The question is important if the march is to bring together activists from often diverse groups. Abort67 – which has courted controversy for its use of graphic images – ran a stall at this year’s event; but, unusually, did not openly display its signs. The march’s official signs carried slogans, whilst banners showed images of babies. The event avoided the issue by not representing abortion in images at all.

Familiar Catholic iconography was on display, including a Cross of Life, where participants could place prayers, and a Mercy Bus – a sort of mobile confession box.

But we saw more secular elements being woven into proceedings this year. Ryan Bomberger, of the pro-life Radiance Foundation, claimed abortion is “the social injustice of the day” because it implies that “somehow, some lives are more equal than others”.

Bomberger even co-opted celebrity, encouraging demonstrators to wave their iPhones in the air. The logic here seemed to be that Apple founder Steve Jobs, like Bomberger, had been adopted – proving that great opportunities can be missed because of abortion.

Following the march, Canadian pro-life activist Stephanie Gray, gave a contrasting talk. Where Bomberger was upbeat and motivational, Gray was careworn and emotional as she described a “broken culture”.

She said we must “learn how to weep for the 200,000 little children who die every year in the UK”. Asking the crowd to treat activism as a daily event, Gray steeped her talk in messages of good and evil, and the need to pray for abortionists’ souls, as they have “followed the father of lies and the prince of darkness”.

The event culminated with a vigil led by one of three Bishops, who offered prayers to all constituents in the abortion debate, from pregnant mothers to medical practitioners, and a minute’s silence “to pray for the victims of abortion”.

A changing response

The changing nature of this march over the years, particular in terms of scale, reveals subtle shifts in its ambitions and its target audience. By bringing in secular elements and branding, it is clearly trying to appeal beyond its core supporters, into the wider public.

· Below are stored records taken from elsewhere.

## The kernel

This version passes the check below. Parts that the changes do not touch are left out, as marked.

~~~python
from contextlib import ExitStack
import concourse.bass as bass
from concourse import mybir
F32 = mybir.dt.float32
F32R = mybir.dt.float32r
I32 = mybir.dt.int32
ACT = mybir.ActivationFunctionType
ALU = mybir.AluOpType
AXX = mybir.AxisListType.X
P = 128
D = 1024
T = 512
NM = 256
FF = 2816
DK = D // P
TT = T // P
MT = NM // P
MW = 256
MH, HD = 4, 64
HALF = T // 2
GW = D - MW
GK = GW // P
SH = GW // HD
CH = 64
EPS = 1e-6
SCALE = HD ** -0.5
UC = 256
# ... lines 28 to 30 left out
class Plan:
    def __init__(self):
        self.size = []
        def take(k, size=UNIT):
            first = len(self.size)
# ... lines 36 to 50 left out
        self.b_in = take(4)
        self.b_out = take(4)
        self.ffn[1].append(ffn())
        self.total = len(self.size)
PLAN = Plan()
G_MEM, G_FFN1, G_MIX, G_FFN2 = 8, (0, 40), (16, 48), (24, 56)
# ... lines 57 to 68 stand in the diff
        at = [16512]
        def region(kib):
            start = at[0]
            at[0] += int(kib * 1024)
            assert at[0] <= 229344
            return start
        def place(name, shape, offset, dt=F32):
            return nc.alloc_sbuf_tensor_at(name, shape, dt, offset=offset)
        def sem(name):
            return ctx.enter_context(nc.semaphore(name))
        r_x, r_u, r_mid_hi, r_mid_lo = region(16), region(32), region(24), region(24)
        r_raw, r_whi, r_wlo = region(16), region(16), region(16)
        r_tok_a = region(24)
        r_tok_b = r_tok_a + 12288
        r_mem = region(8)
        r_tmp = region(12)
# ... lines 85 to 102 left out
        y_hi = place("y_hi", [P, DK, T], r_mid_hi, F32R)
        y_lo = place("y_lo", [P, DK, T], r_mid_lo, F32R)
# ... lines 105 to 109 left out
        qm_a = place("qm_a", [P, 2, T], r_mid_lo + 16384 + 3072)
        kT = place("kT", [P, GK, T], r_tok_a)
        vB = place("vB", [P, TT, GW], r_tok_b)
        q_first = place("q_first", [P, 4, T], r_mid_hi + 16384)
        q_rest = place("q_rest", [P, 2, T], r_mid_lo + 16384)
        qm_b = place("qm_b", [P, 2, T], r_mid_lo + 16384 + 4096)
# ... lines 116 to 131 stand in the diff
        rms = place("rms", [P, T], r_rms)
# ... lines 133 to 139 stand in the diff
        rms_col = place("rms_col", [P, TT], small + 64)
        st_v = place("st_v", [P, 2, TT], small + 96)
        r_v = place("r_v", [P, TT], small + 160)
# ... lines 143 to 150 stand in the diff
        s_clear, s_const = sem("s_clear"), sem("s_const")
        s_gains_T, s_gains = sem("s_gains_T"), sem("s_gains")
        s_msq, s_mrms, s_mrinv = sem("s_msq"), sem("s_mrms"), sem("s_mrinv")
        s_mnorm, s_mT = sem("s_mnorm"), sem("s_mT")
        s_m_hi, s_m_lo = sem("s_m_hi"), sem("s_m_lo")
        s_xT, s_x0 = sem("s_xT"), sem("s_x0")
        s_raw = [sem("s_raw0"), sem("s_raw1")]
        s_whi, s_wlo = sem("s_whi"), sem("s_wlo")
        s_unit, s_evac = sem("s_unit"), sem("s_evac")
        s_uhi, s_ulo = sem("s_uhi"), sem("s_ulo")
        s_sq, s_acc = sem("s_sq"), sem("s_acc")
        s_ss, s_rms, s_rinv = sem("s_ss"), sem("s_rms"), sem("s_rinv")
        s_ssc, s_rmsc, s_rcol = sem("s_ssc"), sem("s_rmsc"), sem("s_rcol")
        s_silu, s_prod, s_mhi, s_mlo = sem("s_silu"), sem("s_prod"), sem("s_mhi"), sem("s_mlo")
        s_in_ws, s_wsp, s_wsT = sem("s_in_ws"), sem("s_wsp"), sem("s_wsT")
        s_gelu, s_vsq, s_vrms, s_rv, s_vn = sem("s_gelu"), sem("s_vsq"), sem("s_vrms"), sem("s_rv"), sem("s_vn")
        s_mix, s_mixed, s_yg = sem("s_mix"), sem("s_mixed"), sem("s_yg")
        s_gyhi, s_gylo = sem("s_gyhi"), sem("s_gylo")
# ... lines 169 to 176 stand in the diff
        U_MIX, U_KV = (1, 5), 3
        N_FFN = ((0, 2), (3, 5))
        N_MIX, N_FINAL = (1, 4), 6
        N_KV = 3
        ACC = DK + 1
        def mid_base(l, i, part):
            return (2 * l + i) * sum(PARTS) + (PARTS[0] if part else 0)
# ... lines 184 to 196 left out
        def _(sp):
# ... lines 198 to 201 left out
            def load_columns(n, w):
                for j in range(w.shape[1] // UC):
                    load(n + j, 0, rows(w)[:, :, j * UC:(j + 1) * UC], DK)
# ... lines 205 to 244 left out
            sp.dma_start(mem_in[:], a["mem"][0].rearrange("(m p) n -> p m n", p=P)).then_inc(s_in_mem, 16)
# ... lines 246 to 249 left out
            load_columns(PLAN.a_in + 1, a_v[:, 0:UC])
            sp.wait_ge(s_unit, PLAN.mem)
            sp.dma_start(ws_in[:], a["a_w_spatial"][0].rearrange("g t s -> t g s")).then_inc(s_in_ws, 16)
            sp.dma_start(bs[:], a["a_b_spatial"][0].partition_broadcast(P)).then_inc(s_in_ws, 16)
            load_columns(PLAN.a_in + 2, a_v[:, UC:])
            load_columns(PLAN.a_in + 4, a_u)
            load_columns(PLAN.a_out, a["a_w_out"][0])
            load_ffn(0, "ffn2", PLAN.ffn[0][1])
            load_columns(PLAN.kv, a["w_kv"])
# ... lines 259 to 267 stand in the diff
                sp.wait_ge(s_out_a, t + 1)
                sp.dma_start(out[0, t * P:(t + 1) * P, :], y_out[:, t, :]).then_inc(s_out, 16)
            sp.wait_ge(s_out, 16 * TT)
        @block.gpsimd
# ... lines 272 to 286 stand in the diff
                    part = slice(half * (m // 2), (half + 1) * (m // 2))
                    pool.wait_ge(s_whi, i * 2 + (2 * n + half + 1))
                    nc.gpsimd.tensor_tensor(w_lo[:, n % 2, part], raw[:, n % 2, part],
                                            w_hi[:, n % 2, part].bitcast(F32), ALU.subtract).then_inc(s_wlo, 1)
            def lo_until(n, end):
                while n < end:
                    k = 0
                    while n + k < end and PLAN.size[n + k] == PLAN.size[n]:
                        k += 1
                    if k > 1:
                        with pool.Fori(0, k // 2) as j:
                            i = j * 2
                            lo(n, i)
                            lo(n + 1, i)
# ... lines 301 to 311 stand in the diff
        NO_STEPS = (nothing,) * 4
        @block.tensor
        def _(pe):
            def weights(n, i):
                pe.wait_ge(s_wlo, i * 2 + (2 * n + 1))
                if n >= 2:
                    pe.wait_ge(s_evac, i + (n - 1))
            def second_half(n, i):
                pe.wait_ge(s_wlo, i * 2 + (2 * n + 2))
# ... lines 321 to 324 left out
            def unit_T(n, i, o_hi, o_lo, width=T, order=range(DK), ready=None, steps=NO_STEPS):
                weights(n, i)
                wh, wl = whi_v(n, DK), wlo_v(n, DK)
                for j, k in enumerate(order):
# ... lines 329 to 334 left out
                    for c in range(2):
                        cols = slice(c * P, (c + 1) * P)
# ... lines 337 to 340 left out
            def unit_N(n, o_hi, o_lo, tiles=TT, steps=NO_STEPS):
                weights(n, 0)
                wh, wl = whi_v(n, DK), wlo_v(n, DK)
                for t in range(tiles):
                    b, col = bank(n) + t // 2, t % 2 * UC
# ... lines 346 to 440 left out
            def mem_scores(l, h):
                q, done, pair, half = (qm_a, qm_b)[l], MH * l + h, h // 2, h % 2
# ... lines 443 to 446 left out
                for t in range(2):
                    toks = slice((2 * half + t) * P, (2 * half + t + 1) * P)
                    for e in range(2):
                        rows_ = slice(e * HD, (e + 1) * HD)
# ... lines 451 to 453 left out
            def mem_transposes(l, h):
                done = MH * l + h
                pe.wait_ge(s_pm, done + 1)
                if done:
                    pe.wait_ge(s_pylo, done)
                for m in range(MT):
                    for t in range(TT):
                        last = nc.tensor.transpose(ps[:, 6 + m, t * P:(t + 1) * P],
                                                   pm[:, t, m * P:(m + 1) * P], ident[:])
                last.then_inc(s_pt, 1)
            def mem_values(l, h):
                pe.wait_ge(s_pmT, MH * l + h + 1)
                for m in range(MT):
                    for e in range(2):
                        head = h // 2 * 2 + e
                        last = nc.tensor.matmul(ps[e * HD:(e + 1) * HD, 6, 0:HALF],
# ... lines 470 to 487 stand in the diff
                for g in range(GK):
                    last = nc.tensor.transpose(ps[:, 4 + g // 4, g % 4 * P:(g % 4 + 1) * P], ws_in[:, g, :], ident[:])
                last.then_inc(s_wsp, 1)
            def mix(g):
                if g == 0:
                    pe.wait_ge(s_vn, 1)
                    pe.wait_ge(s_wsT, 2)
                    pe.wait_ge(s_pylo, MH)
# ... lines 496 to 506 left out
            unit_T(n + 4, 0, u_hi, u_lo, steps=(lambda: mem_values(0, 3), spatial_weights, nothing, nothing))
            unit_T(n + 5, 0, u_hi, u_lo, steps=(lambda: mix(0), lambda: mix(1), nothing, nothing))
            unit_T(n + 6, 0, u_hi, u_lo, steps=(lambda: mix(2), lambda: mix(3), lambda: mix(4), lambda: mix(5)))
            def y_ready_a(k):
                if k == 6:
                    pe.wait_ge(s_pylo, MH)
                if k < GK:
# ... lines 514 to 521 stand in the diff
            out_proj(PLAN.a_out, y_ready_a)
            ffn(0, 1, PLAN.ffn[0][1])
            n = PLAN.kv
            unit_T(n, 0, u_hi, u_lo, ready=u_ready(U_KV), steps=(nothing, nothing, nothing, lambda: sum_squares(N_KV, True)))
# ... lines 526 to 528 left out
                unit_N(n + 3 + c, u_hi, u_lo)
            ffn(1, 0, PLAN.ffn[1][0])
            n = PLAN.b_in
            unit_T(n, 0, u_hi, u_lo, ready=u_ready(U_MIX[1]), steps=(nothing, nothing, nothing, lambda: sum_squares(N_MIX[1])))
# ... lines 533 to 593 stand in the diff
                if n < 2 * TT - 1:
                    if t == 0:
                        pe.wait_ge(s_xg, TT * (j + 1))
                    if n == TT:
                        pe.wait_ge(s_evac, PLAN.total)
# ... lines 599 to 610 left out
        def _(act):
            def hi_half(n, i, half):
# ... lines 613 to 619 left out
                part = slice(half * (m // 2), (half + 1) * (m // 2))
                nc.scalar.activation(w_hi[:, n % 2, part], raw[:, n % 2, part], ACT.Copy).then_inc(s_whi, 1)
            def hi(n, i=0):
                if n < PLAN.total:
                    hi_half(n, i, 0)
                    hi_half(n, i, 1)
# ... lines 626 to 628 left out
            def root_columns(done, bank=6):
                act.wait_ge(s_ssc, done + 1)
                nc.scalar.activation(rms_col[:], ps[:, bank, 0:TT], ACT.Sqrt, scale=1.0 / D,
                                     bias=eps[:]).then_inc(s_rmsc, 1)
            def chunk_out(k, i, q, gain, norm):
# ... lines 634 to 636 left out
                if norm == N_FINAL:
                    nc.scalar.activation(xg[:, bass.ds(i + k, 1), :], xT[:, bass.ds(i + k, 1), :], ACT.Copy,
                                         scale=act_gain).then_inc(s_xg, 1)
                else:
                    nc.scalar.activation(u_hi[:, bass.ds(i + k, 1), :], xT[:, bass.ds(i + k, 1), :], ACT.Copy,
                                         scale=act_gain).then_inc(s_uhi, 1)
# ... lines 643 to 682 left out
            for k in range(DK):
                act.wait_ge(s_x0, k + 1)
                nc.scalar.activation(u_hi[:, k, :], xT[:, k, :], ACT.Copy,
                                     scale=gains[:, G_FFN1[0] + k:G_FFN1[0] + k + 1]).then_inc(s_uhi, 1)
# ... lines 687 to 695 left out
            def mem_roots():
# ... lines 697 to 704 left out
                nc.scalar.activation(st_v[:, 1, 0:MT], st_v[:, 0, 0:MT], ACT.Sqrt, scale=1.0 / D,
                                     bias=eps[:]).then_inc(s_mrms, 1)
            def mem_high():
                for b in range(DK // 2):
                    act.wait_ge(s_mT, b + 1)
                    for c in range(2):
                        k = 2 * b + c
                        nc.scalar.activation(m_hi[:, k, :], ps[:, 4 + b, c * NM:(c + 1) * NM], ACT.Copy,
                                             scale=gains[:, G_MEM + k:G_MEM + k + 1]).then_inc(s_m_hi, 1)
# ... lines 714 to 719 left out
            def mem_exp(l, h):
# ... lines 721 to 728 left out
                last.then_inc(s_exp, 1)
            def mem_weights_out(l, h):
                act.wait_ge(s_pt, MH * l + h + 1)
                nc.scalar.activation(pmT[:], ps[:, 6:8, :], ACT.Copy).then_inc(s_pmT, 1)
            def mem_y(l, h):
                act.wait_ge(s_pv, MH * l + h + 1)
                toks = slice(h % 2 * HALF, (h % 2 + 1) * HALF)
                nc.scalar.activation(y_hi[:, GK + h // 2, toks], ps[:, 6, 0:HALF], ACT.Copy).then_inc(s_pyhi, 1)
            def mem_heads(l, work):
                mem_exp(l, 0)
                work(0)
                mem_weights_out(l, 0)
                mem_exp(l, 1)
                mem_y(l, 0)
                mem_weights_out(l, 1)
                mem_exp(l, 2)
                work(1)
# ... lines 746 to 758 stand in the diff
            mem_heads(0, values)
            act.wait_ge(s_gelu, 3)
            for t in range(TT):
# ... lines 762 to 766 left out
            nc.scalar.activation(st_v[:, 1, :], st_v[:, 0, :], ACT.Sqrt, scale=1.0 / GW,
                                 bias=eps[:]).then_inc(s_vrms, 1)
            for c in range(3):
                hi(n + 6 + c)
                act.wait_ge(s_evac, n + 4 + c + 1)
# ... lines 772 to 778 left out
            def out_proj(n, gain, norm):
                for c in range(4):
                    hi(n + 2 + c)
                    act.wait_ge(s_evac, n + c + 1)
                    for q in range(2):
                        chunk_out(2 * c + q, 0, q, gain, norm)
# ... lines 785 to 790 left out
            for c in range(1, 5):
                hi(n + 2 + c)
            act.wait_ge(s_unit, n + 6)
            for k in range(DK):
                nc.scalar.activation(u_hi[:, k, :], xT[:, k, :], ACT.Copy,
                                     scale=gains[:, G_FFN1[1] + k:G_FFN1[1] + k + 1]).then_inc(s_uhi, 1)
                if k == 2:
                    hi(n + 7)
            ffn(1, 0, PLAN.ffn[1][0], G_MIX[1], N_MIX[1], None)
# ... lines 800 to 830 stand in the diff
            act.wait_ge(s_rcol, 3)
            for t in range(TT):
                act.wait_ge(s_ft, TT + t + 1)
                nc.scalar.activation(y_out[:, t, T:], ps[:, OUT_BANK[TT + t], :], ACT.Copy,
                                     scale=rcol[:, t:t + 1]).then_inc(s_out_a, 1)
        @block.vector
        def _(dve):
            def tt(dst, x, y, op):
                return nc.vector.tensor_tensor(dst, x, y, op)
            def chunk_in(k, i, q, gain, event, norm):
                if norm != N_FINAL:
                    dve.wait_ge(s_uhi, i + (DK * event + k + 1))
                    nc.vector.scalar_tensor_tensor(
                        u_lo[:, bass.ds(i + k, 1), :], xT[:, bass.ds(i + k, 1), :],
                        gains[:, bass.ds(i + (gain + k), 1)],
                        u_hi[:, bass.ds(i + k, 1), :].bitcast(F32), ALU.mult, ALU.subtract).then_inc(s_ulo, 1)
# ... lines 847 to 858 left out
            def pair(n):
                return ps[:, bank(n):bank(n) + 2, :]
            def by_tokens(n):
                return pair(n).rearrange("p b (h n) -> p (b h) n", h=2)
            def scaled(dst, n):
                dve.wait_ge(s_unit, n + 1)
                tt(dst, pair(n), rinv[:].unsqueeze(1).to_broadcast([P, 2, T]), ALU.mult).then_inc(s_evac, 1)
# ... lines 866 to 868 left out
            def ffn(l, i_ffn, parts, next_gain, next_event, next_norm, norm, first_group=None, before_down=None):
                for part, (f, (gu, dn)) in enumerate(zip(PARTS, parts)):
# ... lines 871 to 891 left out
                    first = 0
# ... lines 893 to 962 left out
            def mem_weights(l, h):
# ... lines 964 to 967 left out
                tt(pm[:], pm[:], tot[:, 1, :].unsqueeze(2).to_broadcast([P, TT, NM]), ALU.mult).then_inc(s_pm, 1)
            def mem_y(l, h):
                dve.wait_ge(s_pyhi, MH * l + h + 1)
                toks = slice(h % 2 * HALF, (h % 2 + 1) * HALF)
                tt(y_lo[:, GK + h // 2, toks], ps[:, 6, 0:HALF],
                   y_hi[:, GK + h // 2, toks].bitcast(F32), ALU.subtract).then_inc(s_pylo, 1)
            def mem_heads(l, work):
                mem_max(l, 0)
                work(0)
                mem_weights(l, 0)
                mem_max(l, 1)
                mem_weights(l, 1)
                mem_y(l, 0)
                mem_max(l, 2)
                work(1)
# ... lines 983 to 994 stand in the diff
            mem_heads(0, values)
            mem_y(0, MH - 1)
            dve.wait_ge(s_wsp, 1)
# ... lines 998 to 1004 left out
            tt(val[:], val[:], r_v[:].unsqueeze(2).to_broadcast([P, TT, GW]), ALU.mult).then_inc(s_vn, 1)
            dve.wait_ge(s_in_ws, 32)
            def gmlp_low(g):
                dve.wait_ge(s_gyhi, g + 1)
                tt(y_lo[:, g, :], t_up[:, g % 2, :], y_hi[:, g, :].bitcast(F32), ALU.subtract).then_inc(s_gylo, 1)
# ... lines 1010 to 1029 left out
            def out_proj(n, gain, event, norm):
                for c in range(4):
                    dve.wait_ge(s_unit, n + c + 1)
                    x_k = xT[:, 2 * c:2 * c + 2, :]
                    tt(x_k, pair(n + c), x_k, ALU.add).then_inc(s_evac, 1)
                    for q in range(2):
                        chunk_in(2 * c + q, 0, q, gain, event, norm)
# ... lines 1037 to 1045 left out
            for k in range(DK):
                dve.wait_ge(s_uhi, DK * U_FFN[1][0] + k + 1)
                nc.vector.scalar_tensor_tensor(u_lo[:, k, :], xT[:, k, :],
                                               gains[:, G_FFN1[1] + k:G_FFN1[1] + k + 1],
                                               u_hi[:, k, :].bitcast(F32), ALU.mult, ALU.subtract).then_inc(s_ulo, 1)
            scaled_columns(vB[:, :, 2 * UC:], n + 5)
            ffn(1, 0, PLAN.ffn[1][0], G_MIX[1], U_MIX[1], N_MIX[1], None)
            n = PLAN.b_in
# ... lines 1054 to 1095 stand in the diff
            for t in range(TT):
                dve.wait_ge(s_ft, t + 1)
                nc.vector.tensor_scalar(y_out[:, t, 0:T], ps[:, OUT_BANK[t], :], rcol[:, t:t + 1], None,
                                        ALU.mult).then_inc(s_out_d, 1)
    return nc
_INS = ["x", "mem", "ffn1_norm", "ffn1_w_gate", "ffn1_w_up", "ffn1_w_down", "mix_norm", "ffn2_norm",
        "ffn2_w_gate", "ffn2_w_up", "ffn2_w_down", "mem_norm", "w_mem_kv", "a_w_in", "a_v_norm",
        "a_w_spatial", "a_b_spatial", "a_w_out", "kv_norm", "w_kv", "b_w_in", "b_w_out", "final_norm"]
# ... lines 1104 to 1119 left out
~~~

Pro-choice counter demonstrators greet the march. Jamie Lowe, Author provided

But from our observations, it looks like the anti-abortion movement remains some way from its goal of appealing beyond a limited strain of committed Catholicism.

There is also still a reliance on speakers from North America and Africa, where the anti-abortion movement is more developed. This is perhaps a reminder that it has had a harder time gaining traction in Britain’s broadly liberal secular landscape.

That said, it’s clear that the event’s increased professionalism also poses questions for abortion rights activists in the UK. Faced with an evolving British pro-life movement, they will have to think carefully about how to react, and how to defend access to abortion in Britain.